En ese sentido, el ecosistema digital juega un rol fundamental. Si bien la penetración del e-commerce y los ‘marketplaces’ siguen en aumento, su ritmo de crecimiento se ha moderado respecto al 2024, en parte por un mercado más competitivo y hábitos de consumo en transformación. Por ello, resulta clave sostener una estrategia omnicanal sólida que conecte con los consumidores y eleve su experiencia.

Estos resultados del primer semestre reafirman que la industria del consumo masivo está en constante transformación y exige adaptabilidad.
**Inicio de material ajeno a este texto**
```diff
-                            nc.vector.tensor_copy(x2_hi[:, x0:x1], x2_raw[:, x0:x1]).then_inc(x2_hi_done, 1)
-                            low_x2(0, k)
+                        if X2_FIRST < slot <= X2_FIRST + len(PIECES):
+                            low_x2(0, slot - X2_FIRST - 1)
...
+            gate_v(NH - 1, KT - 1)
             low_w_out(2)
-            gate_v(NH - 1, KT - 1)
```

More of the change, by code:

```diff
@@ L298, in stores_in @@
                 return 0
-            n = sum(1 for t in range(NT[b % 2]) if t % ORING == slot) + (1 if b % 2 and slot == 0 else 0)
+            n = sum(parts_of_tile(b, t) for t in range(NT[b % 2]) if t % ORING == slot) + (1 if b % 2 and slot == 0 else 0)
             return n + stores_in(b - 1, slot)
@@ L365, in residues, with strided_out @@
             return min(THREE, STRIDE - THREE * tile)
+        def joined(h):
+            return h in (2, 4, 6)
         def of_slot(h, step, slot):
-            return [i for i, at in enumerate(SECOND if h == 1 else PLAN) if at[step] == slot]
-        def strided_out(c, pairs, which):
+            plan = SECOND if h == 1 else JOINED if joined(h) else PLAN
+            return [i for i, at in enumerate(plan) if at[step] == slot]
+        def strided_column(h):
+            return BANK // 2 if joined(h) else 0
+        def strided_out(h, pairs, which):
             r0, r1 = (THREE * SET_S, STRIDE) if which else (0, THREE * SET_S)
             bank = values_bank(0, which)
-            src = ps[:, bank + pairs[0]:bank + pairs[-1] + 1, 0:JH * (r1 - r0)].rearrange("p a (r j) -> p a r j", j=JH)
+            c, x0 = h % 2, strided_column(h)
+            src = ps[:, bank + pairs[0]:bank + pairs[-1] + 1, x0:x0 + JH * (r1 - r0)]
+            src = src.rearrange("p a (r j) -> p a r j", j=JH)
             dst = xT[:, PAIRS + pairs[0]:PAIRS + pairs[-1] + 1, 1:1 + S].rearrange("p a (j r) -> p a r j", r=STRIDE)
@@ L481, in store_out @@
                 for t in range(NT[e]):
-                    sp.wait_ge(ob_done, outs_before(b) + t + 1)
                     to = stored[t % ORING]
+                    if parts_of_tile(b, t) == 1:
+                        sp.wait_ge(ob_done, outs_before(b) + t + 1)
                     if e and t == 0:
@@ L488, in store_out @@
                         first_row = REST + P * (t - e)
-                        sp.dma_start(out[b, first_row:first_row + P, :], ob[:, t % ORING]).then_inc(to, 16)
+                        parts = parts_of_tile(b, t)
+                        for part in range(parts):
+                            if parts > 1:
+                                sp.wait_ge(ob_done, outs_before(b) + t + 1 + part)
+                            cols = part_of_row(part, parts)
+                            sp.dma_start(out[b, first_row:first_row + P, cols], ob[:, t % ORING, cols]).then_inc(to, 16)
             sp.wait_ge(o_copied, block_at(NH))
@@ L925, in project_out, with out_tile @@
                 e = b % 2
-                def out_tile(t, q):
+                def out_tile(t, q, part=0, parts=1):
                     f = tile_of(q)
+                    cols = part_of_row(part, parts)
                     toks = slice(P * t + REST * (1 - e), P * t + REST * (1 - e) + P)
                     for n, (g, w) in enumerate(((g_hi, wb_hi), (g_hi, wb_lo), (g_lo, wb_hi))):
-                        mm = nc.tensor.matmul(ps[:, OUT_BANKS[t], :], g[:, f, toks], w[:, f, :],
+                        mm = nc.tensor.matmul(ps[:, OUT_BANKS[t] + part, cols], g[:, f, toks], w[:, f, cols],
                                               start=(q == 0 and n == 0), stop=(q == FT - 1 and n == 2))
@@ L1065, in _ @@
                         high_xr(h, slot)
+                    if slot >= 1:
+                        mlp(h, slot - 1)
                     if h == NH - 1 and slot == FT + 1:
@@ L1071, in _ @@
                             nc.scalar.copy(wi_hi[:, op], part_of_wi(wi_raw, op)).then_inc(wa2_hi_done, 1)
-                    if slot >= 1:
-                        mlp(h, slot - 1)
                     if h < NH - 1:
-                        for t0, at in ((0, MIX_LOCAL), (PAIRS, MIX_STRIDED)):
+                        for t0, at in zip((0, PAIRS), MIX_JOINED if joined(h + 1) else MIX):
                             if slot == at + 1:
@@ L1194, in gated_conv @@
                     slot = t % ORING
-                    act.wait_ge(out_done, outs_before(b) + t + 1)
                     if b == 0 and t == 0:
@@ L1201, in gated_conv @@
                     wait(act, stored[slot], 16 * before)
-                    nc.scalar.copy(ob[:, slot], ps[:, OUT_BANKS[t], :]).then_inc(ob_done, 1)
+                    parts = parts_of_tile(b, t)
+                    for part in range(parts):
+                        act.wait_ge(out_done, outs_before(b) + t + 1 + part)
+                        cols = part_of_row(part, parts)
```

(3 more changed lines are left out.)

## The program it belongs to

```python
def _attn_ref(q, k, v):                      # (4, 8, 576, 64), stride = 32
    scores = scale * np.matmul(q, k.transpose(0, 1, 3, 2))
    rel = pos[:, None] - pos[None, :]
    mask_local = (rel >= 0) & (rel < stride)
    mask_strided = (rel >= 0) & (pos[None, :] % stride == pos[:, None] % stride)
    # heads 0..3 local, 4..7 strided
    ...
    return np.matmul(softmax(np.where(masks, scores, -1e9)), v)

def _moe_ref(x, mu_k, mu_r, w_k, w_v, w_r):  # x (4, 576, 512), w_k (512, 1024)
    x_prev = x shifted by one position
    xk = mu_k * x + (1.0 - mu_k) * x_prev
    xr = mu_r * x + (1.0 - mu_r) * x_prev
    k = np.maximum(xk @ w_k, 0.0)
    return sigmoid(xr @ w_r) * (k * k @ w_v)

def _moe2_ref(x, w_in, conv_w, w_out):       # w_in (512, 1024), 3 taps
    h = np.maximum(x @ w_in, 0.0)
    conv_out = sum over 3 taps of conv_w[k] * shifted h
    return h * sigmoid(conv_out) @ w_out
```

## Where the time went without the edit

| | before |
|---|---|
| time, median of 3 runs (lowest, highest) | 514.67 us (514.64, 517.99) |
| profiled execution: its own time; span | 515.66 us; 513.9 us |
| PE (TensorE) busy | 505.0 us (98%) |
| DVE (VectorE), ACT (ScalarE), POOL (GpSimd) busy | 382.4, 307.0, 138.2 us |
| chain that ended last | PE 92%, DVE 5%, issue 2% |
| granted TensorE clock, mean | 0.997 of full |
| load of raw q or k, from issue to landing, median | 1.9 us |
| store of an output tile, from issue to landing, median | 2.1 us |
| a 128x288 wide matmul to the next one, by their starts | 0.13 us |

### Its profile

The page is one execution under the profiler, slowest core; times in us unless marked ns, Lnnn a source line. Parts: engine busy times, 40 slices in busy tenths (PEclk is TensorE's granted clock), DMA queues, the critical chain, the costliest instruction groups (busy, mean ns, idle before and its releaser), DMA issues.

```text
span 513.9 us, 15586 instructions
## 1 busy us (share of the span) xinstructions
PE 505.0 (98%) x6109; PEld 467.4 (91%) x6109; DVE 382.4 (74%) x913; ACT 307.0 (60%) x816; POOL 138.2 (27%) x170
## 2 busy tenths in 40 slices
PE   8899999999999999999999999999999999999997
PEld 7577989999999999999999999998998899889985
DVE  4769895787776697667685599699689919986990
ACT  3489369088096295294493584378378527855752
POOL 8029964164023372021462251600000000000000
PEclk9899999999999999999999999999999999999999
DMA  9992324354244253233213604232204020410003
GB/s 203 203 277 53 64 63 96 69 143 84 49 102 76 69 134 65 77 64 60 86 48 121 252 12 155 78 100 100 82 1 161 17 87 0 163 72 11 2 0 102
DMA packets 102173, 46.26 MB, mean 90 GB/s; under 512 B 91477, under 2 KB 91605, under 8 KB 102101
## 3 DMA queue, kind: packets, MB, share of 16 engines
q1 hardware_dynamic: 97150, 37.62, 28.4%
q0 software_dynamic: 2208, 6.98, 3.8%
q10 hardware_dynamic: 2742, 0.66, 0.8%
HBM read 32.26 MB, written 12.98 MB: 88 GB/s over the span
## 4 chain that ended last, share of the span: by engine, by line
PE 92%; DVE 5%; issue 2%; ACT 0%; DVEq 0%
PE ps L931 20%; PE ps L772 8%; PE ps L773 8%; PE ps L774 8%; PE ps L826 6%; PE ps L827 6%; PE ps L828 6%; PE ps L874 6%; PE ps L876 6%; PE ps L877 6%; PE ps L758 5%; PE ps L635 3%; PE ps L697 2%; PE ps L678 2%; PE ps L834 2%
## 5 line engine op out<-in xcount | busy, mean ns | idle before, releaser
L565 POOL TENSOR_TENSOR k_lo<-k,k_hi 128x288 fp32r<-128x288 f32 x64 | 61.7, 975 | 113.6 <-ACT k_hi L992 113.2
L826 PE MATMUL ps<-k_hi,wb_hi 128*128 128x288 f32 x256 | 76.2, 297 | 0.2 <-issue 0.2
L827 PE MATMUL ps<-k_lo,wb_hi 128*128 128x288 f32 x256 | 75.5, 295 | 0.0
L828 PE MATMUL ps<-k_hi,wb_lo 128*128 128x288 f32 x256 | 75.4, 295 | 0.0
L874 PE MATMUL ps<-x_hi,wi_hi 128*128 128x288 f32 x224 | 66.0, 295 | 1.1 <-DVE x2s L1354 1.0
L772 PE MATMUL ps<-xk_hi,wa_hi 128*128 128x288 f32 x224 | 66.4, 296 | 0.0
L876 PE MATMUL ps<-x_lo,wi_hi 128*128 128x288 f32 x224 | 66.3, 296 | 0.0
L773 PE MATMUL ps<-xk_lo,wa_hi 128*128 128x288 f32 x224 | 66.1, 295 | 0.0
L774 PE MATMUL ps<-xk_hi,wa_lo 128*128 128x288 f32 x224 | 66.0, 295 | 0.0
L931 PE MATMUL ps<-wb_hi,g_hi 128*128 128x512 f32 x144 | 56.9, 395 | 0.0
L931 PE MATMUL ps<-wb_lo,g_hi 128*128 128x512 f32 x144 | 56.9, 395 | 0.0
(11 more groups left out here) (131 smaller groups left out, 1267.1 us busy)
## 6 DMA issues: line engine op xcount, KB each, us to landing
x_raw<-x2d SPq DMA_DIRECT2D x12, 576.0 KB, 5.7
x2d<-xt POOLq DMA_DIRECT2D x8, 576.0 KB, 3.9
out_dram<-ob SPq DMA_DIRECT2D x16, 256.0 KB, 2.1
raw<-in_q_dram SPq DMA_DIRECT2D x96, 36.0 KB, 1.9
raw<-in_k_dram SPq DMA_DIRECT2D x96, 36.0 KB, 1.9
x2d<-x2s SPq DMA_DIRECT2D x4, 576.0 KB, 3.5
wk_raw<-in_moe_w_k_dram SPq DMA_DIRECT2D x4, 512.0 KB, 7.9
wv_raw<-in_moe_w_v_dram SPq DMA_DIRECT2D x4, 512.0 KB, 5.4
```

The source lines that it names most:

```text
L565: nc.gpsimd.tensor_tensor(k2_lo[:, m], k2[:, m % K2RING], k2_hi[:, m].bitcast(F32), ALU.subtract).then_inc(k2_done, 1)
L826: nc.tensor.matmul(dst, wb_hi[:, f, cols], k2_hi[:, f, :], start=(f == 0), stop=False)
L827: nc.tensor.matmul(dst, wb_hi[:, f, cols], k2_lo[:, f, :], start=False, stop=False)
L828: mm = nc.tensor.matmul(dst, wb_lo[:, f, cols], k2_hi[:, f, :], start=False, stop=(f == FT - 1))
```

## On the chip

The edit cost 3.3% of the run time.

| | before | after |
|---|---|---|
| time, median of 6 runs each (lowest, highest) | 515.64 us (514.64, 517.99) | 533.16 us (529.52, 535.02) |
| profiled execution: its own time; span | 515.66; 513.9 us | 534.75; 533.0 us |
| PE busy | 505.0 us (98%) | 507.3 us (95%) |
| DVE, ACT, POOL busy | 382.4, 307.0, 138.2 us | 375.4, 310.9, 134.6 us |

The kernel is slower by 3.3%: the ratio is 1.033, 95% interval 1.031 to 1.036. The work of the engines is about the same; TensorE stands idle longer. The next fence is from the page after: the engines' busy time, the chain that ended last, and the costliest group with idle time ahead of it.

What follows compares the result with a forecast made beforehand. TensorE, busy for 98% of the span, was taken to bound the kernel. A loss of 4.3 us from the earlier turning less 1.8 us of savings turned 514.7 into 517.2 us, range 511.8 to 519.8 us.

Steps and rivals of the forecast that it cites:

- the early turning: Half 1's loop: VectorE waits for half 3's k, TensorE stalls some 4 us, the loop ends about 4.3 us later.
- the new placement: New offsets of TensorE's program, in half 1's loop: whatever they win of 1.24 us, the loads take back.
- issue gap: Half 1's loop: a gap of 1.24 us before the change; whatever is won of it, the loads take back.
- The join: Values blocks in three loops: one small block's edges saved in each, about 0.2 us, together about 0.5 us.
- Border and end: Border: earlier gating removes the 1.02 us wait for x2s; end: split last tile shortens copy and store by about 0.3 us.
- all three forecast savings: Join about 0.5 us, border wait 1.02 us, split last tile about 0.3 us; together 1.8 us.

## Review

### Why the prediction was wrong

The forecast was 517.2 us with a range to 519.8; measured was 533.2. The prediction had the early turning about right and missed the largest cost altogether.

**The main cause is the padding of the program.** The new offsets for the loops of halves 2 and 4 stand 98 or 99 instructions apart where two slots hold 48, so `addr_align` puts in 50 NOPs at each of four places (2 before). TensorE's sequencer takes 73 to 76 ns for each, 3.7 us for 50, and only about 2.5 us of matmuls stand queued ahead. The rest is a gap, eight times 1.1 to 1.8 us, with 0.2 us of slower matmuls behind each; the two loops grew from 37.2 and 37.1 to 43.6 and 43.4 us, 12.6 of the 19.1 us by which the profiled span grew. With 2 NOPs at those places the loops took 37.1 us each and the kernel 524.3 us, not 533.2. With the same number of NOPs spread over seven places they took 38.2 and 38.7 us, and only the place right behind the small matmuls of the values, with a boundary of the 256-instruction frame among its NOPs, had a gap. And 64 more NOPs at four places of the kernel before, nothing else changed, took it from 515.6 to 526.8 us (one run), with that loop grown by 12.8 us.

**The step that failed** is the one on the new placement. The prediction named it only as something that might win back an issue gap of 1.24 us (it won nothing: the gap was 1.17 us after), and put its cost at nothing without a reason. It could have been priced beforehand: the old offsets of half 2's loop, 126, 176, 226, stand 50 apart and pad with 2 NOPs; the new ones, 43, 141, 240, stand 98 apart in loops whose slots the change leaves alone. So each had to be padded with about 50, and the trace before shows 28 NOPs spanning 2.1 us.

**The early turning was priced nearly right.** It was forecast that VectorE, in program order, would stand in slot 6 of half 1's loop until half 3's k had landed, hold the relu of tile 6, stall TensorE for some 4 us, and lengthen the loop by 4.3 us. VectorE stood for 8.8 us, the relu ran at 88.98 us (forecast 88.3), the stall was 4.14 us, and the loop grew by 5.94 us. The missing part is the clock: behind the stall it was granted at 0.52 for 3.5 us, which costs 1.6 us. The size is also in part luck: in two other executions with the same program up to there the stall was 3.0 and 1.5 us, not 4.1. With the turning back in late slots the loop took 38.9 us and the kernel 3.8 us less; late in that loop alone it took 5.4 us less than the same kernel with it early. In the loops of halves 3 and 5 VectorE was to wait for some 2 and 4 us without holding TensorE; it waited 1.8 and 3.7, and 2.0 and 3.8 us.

Para finalizar este 2025, las empresas deben encontrar maneras de destacar en la ecuación de valor, ya sea ofreciendo un producto superior, precios más competitivos, una experiencia de compra excepcional o una ejecución sobresaliente. Esta diferenciación se convierte en el factor decisivo para prosperar en un mercado tan desafiante.

De cara al cierre del año, las perspectivas son positivas. Se proyecta un crecimiento del PBI de 3% y una inflación del 2%, configurando un entorno favorable para el consumo. No obstante, factores externos, como el inicio del ciclo electoral 2026 podrían influir en la confianza del consumidor y la dinámica del mercado.

Todos los canales presentan oportunidades de crecimiento, pero la verdadera apuesta debe centrarse en hacer crecer las categorías, más que en disputar cuotas de mercado. Fomentar un crecimiento colaborativo y sostenible permitirá construir un ecosistema más sólido. Solo así será posible enfrentar los siguientes retos con una estrategia orientada al valor real que las marcas ofrecen.